But just saying "use a computer" is exactly what the EFF's stupid patent of the month claims, so why was it granted? There's no way to know, but the culprit may have been bureaucratic inertia, says Ranieri. The patent won preliminary approval before the Alice decision was announced, but was actually granted after the ruling. It's possible that no one in the overworked Patent Office even noticed the conflict with the Alice decision.
Because the patent office is under heavy pressure to reduce its huge backlog of applications, patent examiners aren't spending much time considering them. In fact, the average patent is scrutinized for only about 19 hours, not nearly enough time to do the research and analysis necessary to make an intelligent decision, says Ranieri.
Reducing the backlog is obviously a good thing, but it has to be done right. "The easiest way to deal with backlog is to just say yes. So we've seen a lot of poor patents," she says.
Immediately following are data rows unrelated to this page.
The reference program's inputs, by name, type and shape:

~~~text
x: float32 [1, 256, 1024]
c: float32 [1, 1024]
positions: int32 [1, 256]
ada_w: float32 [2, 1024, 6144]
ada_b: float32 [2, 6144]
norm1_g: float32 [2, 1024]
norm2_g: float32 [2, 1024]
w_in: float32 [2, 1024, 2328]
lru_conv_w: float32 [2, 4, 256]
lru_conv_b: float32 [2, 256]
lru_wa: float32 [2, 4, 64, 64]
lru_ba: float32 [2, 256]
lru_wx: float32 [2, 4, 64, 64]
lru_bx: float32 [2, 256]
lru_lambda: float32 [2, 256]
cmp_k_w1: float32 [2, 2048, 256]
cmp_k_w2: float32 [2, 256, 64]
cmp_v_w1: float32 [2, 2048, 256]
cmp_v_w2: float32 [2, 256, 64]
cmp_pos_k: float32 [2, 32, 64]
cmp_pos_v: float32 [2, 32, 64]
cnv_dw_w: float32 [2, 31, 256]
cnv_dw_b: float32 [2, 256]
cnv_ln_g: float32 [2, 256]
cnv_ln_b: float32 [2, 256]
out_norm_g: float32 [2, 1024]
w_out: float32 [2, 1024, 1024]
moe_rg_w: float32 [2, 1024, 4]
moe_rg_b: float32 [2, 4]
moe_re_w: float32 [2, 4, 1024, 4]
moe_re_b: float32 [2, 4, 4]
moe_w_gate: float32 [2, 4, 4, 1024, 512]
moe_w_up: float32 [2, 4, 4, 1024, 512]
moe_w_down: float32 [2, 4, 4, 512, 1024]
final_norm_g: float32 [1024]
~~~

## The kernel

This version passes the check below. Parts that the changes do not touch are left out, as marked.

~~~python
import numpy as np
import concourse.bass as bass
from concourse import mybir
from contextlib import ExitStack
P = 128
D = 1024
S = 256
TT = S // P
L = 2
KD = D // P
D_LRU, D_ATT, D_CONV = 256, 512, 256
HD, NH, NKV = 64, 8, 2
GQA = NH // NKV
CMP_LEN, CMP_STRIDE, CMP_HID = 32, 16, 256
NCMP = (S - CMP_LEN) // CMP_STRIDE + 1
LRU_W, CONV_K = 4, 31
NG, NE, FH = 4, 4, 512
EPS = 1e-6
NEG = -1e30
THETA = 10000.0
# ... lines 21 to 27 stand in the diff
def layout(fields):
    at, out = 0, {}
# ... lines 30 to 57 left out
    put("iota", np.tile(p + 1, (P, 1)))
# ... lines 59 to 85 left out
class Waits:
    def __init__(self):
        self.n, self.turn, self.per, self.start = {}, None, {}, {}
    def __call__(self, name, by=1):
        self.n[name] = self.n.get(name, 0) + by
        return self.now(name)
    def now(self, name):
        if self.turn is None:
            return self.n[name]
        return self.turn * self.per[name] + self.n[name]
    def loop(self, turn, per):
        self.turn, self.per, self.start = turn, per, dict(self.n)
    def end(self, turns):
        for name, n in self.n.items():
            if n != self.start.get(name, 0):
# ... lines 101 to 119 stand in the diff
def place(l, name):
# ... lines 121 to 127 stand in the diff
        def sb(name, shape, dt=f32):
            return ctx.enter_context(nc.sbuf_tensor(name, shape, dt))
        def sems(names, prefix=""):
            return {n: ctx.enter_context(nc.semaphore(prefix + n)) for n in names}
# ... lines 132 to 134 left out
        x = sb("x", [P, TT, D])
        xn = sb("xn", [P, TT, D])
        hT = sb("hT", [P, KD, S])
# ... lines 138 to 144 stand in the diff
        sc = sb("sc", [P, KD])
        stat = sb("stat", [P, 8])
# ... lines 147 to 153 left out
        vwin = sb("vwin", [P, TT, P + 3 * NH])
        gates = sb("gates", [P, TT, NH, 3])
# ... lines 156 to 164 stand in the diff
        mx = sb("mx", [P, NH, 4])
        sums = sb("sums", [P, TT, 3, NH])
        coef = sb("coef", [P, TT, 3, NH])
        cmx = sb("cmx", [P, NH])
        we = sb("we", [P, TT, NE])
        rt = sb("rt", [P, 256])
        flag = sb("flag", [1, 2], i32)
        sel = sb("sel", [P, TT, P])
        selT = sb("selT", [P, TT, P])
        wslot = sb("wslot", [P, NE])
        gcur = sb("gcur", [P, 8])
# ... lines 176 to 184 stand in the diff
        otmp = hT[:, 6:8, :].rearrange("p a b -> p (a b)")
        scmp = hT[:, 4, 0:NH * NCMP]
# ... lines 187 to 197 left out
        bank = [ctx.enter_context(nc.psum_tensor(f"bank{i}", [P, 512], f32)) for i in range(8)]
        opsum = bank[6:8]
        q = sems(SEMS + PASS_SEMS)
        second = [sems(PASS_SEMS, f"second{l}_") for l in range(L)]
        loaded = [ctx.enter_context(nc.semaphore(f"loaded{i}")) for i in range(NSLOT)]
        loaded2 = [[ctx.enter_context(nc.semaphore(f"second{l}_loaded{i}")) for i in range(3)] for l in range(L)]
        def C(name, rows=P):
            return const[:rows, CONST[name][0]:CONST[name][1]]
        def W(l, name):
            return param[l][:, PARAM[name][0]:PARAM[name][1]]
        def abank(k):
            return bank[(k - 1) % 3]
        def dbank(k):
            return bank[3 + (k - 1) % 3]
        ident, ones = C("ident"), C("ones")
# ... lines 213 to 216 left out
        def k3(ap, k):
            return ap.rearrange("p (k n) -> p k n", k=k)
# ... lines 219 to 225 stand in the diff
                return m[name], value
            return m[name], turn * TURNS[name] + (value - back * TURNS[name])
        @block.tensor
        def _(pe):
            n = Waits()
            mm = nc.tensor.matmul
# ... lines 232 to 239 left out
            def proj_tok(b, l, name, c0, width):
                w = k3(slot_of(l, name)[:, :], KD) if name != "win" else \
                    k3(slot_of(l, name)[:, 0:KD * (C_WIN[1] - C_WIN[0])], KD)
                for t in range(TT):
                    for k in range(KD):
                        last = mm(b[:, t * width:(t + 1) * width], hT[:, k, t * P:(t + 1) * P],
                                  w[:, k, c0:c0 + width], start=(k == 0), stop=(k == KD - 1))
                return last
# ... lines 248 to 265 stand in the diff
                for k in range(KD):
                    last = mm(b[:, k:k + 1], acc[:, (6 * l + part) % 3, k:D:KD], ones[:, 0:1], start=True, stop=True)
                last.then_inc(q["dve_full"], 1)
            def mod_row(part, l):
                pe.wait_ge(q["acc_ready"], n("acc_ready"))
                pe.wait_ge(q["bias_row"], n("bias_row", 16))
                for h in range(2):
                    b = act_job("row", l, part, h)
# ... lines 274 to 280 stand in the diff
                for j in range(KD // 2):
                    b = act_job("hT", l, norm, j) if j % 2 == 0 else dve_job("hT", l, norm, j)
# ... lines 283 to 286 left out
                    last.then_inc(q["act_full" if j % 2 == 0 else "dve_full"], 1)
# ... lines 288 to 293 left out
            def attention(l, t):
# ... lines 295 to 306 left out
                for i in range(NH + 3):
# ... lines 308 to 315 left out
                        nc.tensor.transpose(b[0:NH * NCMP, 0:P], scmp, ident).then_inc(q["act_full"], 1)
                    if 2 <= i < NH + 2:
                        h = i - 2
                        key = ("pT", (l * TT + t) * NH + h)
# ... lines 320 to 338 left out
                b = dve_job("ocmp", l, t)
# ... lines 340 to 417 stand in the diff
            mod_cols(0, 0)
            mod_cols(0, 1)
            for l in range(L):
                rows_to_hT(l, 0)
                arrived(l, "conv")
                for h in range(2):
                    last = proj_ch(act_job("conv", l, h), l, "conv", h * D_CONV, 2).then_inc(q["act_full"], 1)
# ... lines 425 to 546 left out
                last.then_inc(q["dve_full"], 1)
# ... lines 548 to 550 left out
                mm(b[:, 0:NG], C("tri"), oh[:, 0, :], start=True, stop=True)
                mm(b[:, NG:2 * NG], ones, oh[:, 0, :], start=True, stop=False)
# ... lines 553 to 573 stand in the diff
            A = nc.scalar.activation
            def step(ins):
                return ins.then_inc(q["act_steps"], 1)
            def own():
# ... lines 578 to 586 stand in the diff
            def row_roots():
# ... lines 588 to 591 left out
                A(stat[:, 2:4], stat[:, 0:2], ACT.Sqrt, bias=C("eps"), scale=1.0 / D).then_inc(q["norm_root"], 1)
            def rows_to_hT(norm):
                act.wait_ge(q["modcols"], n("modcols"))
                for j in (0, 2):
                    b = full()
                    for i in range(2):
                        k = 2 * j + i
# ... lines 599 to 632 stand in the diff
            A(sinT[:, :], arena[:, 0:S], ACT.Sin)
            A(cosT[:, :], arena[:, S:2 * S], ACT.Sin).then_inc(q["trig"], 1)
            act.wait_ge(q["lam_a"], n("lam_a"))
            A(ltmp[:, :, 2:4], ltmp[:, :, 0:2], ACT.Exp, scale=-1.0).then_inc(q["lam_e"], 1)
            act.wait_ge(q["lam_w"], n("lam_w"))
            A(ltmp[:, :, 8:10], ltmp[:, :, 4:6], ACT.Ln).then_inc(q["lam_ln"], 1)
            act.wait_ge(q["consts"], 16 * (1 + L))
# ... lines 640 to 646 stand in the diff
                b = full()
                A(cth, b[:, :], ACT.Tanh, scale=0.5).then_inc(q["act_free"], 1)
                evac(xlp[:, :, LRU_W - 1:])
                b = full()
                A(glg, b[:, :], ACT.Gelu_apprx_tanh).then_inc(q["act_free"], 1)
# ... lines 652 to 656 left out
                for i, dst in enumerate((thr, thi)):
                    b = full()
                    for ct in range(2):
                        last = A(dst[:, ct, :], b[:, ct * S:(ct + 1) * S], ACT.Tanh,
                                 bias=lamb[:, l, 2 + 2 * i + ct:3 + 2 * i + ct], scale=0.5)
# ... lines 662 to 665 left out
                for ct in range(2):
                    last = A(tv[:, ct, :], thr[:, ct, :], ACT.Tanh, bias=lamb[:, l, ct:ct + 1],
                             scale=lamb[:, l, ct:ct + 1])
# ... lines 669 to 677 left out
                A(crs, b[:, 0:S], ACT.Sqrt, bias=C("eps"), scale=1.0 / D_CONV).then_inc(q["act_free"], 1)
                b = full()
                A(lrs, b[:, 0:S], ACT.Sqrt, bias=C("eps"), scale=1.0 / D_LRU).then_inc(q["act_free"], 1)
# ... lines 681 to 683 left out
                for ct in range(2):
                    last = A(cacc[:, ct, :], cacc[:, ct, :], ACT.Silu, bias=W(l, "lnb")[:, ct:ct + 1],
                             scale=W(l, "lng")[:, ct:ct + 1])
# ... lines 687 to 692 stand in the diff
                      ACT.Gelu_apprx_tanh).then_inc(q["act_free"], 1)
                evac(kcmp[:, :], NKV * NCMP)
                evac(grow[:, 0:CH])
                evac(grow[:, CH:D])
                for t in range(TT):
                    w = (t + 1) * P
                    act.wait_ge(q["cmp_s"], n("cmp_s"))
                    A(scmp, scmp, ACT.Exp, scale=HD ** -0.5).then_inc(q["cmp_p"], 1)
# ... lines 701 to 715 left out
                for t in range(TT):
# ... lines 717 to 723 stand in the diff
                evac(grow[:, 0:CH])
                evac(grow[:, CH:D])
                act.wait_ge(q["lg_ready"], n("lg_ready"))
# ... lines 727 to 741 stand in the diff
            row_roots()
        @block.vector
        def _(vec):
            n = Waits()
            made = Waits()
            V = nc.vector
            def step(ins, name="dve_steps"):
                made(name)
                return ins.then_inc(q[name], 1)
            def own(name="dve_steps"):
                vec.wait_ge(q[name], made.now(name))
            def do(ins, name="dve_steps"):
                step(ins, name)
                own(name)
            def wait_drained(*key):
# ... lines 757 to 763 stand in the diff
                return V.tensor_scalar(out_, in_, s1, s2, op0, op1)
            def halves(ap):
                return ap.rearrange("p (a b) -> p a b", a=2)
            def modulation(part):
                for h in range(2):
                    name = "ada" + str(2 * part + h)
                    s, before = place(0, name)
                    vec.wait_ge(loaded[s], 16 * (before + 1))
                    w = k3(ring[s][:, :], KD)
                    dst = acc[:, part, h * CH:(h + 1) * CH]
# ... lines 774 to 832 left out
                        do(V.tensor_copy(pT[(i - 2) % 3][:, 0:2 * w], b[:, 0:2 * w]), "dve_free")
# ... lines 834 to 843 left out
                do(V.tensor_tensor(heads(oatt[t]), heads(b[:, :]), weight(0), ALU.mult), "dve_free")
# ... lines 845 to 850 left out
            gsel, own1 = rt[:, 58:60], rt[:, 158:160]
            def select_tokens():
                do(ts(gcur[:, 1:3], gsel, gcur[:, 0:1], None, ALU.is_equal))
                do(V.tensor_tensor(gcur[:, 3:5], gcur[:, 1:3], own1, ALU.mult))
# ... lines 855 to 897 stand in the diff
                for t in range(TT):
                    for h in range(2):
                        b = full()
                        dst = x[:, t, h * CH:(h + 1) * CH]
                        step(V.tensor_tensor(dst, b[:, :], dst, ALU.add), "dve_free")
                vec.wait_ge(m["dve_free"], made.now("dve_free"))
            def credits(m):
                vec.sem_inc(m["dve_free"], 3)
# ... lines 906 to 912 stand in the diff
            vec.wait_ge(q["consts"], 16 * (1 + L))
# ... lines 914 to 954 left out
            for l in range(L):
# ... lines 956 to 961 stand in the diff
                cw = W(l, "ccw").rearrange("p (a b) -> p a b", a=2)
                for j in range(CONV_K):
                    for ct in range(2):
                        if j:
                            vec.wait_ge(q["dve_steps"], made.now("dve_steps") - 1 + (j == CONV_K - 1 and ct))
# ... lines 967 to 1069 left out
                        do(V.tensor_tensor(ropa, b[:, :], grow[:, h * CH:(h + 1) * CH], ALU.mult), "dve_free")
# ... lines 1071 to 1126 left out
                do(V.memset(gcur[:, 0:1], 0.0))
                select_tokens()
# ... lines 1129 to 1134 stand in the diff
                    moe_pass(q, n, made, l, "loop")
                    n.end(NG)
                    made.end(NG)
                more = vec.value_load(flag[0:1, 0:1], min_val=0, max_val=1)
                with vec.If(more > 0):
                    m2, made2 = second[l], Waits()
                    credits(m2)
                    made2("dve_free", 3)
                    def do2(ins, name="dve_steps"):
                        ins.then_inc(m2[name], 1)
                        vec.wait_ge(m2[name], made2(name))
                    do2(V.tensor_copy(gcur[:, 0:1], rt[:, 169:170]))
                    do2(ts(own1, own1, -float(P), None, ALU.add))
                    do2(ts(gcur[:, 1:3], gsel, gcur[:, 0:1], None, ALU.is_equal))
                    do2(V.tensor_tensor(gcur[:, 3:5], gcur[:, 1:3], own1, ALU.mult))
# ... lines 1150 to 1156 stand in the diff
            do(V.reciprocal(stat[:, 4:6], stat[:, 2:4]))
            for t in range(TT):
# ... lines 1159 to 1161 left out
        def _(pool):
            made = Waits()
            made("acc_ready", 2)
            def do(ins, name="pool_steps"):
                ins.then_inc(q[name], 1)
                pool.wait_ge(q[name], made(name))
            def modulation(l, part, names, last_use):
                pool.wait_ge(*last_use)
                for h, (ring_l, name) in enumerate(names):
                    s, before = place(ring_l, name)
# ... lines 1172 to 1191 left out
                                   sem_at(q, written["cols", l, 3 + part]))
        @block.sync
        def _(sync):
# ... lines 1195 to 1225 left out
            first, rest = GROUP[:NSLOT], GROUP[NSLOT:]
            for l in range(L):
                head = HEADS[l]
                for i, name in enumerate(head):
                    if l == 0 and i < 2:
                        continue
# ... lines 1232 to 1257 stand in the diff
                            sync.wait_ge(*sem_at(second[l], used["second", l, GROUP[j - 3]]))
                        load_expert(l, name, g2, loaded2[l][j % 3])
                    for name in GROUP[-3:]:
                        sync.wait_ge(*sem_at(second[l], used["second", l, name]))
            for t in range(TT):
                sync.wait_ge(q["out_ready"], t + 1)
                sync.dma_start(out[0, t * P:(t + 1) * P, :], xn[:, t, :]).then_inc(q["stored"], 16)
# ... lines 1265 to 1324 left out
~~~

It is important to remember that stupid patents like the one Ranieri lampooned can do real harm. Because defending a patent case can easily cost more than $1 million, patent trolls can use the threat of these legal costs to extort settlements, even when a claim is spurious.
Still, there's some reason for optimism. The Alice decision provides a tool for courts to throw these cases out. And the Patent Office is doing a better job training patent examiners. But it will take years to see how the Alice ruling is translated by the lower courts where cases are actually fought.
Until then, there will be more than enough stupid patents to fill Ranieri's blog month after month.